Hugo Chávez lloró, o al menos eso fue lo que escribió. Se le escurrieron las lágrimas al ver cómo el más alto altar de la patria venezolana era saqueado. Eran lágrimas de alegría y el saqueo poco tenía que ver con las prácticas criminales o de la guerra. Un grupo de casi 50 expertos forenses exhumaba los restos de El Libertador, Simón Bolívar, del Panteón Nacional, ese sacrosanto ataúd que el presidente venera una y otra vez. Era la madrugada del viernes y Chávez escribí en Twitter frases como esta: “Confieso que hemos llorado, hemos jurado. Les digo: ‘Tiene que ser Bolívar ese esqueleto glorioso, pues puede sentirse su llamarada. Dios mío’ ”.
Las palabras que de tanto en tanto aparecían en la pantalla del computador marcaban su convencimiento, la admiración de un fanático por un ídolo perdido en alguna dimensión por fuera de este mundo: “Cuánto quise que llegaras y ordenaras como a Lázaro: ‘Levántate Simón, que no es tiempo de morir’. De inmediato recordé que ¡Bolívar vive!”.
Bolívar está vivo en la mente de Chávez desde que las proezas libertadoras lo enamoraron en la década del 70, a partir de entonces todo ha sido romance histórico, referente continuo. ¿El presidente se cree Bolívar? En alguna oportunidad el periodista estadounidense Jon Lee Anderson entrevistó al psiquiatra Edmundo Chirinos, ex terapeuta de Chávez, quien los relacionó en un perfil psicológico común: “De mal genio y difícil cuando se siente frustrado (...) Tiene tendencia a la vanidad. Denota un irrestricto autoritarismo y predispone a la gente en su contra”. Otro tweet: “Dios mío, Dios mío... Cristo mío, Cristo nuestro, mientras oraba en silencio viendo aquellos huesos pensé en ti”.
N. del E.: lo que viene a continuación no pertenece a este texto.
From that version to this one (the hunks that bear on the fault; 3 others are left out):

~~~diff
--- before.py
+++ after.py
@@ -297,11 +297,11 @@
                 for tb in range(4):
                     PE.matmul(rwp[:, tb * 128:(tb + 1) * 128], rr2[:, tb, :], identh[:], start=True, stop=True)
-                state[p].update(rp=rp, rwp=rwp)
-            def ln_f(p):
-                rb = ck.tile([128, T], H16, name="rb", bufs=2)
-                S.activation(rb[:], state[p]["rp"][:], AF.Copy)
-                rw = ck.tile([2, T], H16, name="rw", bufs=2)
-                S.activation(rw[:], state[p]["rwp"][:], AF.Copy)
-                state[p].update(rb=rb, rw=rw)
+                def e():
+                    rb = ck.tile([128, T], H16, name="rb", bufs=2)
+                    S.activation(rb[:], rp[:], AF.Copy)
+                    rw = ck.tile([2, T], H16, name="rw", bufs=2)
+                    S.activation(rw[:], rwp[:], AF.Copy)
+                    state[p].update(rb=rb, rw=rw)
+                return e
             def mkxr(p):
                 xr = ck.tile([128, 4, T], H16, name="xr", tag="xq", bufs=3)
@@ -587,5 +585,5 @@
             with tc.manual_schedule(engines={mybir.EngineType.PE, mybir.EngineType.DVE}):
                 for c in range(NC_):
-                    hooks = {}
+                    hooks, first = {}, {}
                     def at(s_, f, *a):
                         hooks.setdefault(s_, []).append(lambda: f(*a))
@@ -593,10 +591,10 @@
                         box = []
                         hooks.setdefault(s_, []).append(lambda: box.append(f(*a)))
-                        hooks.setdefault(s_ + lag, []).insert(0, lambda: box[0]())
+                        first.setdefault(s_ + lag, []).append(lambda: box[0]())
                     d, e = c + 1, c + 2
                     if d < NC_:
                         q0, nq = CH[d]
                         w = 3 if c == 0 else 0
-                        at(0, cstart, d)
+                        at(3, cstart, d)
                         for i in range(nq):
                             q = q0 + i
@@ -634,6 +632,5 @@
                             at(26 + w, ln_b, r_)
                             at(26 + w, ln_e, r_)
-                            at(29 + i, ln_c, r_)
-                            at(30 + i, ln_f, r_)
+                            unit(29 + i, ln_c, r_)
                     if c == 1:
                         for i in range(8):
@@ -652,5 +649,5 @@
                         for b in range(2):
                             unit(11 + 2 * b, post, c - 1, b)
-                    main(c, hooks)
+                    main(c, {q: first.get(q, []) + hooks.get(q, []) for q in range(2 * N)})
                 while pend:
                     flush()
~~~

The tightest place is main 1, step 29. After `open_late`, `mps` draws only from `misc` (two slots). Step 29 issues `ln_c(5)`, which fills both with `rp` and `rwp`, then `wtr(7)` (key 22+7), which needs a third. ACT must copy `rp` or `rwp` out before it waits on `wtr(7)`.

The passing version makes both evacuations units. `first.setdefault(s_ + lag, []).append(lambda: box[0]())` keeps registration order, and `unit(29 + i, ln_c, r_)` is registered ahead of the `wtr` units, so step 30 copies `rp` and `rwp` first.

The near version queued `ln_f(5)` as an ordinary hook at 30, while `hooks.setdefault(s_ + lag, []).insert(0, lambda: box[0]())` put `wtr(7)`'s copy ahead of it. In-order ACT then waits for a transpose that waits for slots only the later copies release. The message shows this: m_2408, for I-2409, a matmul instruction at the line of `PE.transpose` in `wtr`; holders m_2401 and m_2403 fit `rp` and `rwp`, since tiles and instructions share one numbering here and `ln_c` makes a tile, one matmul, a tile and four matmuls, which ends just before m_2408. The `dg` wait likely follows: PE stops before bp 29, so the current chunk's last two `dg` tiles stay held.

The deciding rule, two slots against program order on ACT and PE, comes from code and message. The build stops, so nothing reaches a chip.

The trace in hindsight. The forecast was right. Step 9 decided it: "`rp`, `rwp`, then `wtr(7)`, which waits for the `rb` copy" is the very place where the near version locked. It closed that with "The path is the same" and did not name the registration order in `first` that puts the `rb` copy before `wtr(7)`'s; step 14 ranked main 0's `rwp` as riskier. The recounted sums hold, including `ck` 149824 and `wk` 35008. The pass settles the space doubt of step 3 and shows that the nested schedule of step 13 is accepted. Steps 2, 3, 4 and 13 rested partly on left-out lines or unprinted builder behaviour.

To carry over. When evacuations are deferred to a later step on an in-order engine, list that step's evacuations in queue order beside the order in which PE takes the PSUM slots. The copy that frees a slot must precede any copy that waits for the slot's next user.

La “llamarada” de los huesos tocó al presidente, como si con sólo verlos se le hubiera revelado una verdad en la que no quedaba espacio para la duda. En 2007 Chávez ya remarcaba la necesidad de analizar con las herramientas de hoy los restos de los grandes responsables de la Independencia de estas tierras, sobre todo, dijo en el algún momento, “porque a nuestros niños no podemos seguirlos engañando”. El mandatario no descartaba, antes de sentir “la llamarada”, que en algún instante de la historia la oligarquía criolla suplantara el cuerpo del prócer. “¿Quién sabe si hasta los huesos de Bolívar los desaparecieron? —se preguntaba en un discurso, con una voz que invitaba al misterio— nosotros lo tenemos que determinar ahora, comenzando el siglo XXI”.
Las sospechas que actualmente se ciernen sobre el cadáver de Simón Bolívar ya no se alojan en su autenticidad. El rastro físico que dejó El Libertador en el mundo se encuentra bajo el estricto análisis de los forenses por una razón: para Chávez la historia la escribió la oligarquía, entonces cabría la posibilidad de que haya sido manipulada y, por asociación de suspicacias, resultaría posible que el 17 de diciembre de 1830 no fuera la fecha en la que murió de tuberculosis sino la fecha en la que se consumó su asesinato en Santa Marta.
En el Palacio de Miraflores, la idea de que el prócer haya sido víctima de una conspiración tuvo como consecuencia la creación, en 2008, de un decreto para la formación de una Comisión Presidencial que estaría encargada de una “investigación científica e histórica”, la cual “no tendría ningún impacto en la realidad de hoy”, pero sí en “la justicia”.
Luego de dos años, por fin llegó el momento de exhumar el cuerpo cumpliendo “todos los protocolos internacionales de la ciencia”, según el ministro del Interior y de Justicia de Venezuela, Tareck El Aissami. Fueron 19 horas de trabajo y de efervescente euforia patriótica en plena conmemoración del Bicentenario. Ahora los restos reposan en cajas plásticas marcadas mientras los peritos y sus pruebas intentan desempolvar la historia. “¡Bolívar vive, carajo! ¡Somos su llamarada!”, escribió Hugo Chávez antes de anunciar, casi a las 2:00 a.m., que había llegado la hora de descansar.